Potential bug: I don't know how TCP reacts to dropped packets, especially if it gather all what has been sent from the application layer and build a big TCP packet to send everything at once. In that case, my programm my suffer. Receive buffer is 100 bytes, we should be enough to eat up to 5 packets.

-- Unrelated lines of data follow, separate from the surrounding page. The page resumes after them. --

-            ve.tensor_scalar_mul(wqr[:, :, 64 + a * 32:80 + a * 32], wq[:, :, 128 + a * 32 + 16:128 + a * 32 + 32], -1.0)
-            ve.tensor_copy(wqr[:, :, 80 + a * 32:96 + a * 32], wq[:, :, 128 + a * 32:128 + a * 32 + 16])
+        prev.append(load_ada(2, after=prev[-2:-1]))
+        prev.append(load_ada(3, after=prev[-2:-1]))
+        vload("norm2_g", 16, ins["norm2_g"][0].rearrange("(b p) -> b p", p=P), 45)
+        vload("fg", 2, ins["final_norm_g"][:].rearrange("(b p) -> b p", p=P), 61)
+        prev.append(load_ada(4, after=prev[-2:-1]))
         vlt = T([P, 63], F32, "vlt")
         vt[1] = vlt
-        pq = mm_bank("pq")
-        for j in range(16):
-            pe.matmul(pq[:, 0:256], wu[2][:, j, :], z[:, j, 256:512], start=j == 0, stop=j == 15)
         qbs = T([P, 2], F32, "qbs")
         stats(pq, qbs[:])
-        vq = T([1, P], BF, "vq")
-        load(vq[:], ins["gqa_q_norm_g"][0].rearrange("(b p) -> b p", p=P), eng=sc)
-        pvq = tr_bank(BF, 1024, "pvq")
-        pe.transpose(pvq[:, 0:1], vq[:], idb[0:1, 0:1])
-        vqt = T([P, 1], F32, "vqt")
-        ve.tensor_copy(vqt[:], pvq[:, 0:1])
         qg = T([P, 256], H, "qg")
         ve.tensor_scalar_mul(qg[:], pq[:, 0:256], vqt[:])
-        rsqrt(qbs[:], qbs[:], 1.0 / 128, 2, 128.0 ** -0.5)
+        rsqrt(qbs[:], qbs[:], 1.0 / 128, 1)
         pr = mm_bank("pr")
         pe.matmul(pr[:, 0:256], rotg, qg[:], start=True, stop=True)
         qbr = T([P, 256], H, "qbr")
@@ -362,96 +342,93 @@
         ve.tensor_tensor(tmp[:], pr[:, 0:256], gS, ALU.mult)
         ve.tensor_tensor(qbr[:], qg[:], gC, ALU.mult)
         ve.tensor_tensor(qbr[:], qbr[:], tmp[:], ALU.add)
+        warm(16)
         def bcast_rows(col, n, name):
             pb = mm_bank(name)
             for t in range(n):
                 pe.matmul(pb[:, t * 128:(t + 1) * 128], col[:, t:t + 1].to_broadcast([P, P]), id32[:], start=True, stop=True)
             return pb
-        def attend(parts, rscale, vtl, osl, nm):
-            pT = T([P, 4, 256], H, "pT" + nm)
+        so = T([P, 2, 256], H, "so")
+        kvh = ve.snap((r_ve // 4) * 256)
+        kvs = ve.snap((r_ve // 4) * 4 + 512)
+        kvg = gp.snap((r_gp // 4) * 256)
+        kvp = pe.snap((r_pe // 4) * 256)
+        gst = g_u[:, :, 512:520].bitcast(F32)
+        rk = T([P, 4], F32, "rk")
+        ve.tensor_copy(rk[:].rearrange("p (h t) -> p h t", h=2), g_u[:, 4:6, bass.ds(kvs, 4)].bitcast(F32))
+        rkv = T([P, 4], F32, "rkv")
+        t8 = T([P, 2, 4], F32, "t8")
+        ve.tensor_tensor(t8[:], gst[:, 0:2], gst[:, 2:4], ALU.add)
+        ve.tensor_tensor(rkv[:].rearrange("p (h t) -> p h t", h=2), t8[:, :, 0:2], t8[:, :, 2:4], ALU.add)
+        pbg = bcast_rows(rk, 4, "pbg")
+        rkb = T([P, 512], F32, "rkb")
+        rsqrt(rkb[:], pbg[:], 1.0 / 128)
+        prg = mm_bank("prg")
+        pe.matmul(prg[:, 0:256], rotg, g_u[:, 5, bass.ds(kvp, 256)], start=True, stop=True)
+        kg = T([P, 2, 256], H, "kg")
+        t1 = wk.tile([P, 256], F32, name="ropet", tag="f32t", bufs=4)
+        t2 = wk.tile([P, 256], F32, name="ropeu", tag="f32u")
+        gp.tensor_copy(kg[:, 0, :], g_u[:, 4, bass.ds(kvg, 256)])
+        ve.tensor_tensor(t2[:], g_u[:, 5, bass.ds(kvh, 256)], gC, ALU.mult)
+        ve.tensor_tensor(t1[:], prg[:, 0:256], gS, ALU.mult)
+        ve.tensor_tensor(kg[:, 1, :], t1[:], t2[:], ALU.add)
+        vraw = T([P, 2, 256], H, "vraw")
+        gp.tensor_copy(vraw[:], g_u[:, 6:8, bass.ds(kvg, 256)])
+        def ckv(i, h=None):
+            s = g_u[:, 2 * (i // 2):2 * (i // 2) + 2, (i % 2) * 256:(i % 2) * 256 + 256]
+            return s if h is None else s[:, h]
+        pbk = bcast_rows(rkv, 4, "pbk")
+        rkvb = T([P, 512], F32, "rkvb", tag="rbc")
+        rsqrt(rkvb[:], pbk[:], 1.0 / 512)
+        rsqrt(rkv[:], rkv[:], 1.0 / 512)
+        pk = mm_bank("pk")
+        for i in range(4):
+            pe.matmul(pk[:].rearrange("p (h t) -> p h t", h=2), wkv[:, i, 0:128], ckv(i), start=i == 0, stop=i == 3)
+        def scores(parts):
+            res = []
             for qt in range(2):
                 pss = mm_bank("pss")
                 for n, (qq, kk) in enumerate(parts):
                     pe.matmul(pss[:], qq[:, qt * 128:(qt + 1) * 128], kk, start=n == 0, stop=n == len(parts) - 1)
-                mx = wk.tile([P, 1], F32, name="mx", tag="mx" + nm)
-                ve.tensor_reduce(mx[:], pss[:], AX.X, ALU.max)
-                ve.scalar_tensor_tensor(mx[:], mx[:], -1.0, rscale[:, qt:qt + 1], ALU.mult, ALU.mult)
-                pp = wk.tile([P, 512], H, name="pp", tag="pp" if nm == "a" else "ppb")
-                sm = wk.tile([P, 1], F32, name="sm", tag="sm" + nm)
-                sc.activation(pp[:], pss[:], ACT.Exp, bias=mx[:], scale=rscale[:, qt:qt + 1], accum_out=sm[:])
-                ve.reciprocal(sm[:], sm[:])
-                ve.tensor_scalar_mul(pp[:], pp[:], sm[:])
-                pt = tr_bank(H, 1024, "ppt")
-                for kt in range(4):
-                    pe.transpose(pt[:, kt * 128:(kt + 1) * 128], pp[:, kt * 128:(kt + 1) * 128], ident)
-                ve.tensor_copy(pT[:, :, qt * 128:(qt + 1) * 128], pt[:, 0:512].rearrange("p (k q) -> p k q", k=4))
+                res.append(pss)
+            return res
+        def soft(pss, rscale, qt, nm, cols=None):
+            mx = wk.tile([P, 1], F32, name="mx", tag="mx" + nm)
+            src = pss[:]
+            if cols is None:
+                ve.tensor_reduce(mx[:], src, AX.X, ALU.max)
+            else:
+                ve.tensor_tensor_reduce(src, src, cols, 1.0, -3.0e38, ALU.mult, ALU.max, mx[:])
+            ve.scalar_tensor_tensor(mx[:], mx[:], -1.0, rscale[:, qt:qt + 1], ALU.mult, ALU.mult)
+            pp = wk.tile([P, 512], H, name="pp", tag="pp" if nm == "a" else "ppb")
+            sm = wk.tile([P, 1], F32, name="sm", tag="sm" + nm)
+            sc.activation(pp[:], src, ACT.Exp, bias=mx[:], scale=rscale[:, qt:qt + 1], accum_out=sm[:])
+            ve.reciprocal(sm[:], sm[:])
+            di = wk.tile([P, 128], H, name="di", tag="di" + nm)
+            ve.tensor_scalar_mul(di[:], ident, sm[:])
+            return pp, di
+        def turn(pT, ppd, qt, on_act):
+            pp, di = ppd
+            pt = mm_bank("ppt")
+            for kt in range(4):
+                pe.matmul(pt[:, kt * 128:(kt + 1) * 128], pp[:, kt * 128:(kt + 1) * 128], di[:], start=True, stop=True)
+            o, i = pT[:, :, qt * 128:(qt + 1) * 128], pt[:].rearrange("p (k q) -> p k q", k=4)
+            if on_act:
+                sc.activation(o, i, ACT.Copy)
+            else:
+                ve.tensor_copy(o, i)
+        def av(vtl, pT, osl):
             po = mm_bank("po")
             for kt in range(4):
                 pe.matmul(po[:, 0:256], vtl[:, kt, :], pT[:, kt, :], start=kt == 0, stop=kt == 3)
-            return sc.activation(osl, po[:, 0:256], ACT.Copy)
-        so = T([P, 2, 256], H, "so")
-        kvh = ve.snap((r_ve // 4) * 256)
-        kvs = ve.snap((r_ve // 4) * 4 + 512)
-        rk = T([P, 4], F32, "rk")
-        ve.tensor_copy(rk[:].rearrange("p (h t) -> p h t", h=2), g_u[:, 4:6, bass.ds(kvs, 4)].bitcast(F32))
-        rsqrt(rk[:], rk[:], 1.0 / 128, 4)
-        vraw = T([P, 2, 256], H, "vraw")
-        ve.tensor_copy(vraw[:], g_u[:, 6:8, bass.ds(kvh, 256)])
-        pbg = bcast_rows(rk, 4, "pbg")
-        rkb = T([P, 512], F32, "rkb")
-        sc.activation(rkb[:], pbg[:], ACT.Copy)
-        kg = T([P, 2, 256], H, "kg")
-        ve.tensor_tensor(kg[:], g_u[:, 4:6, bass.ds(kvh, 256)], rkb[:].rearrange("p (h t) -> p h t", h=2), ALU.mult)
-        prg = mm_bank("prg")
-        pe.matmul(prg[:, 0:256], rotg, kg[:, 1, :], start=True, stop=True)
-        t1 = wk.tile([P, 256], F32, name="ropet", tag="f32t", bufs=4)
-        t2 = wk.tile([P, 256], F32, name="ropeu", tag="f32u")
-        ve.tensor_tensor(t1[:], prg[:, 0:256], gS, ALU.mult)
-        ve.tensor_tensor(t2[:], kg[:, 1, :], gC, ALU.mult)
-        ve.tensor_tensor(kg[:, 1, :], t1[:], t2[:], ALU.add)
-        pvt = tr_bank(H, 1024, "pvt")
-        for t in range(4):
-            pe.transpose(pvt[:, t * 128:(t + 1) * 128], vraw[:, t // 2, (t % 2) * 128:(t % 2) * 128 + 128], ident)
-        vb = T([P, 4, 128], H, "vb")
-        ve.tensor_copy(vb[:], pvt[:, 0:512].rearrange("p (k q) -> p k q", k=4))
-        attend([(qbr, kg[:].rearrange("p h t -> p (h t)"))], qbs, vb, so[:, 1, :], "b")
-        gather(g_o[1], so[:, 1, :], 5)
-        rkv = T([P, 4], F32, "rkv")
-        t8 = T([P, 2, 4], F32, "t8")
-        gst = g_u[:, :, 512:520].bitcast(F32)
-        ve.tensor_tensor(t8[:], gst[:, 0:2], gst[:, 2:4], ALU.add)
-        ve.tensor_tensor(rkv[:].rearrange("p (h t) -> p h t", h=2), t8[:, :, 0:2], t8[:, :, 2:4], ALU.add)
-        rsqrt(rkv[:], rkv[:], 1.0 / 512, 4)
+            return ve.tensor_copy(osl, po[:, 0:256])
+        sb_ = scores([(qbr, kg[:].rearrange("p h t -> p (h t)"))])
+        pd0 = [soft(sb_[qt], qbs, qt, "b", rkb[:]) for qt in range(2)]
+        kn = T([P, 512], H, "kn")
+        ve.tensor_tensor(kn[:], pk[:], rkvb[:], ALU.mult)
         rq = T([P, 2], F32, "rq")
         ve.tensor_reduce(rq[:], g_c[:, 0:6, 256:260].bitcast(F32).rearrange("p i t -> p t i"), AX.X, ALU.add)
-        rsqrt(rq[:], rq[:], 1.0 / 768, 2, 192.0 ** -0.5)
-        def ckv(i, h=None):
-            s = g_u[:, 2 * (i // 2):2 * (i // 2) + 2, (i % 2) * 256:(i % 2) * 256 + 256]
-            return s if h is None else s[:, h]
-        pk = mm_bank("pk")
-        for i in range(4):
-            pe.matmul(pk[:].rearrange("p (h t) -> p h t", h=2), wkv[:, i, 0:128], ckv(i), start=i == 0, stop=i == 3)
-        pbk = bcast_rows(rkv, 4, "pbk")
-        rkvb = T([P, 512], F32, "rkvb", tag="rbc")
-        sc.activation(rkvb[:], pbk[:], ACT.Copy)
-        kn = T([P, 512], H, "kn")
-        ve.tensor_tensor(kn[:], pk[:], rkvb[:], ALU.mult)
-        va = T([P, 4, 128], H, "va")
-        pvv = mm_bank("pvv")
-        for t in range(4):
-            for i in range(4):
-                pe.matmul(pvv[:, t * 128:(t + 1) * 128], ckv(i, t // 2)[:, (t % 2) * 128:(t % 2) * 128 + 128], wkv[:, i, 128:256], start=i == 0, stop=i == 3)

Only the first one will be considered for the stat, but should be ok to calculate recovery time (there's no state synchronised between the two programs as in the udp version). We may have an issue if the next segment doesn't start nicely on a message boundary. In that case, the trip time calculation will be wrong, potentially corrupting a bin. It should take more than 3 secs to reset the stat by valid packets, potentially delaying full recovery by that time. (not critical)
Note: state has to go back in 1 to be able to calculate delay time correctly.
Note2: if connections get dropped, you just recieve on the sender or receiver a connection closed or broken pipe. No timestamp though, so watch your console while doing the tests.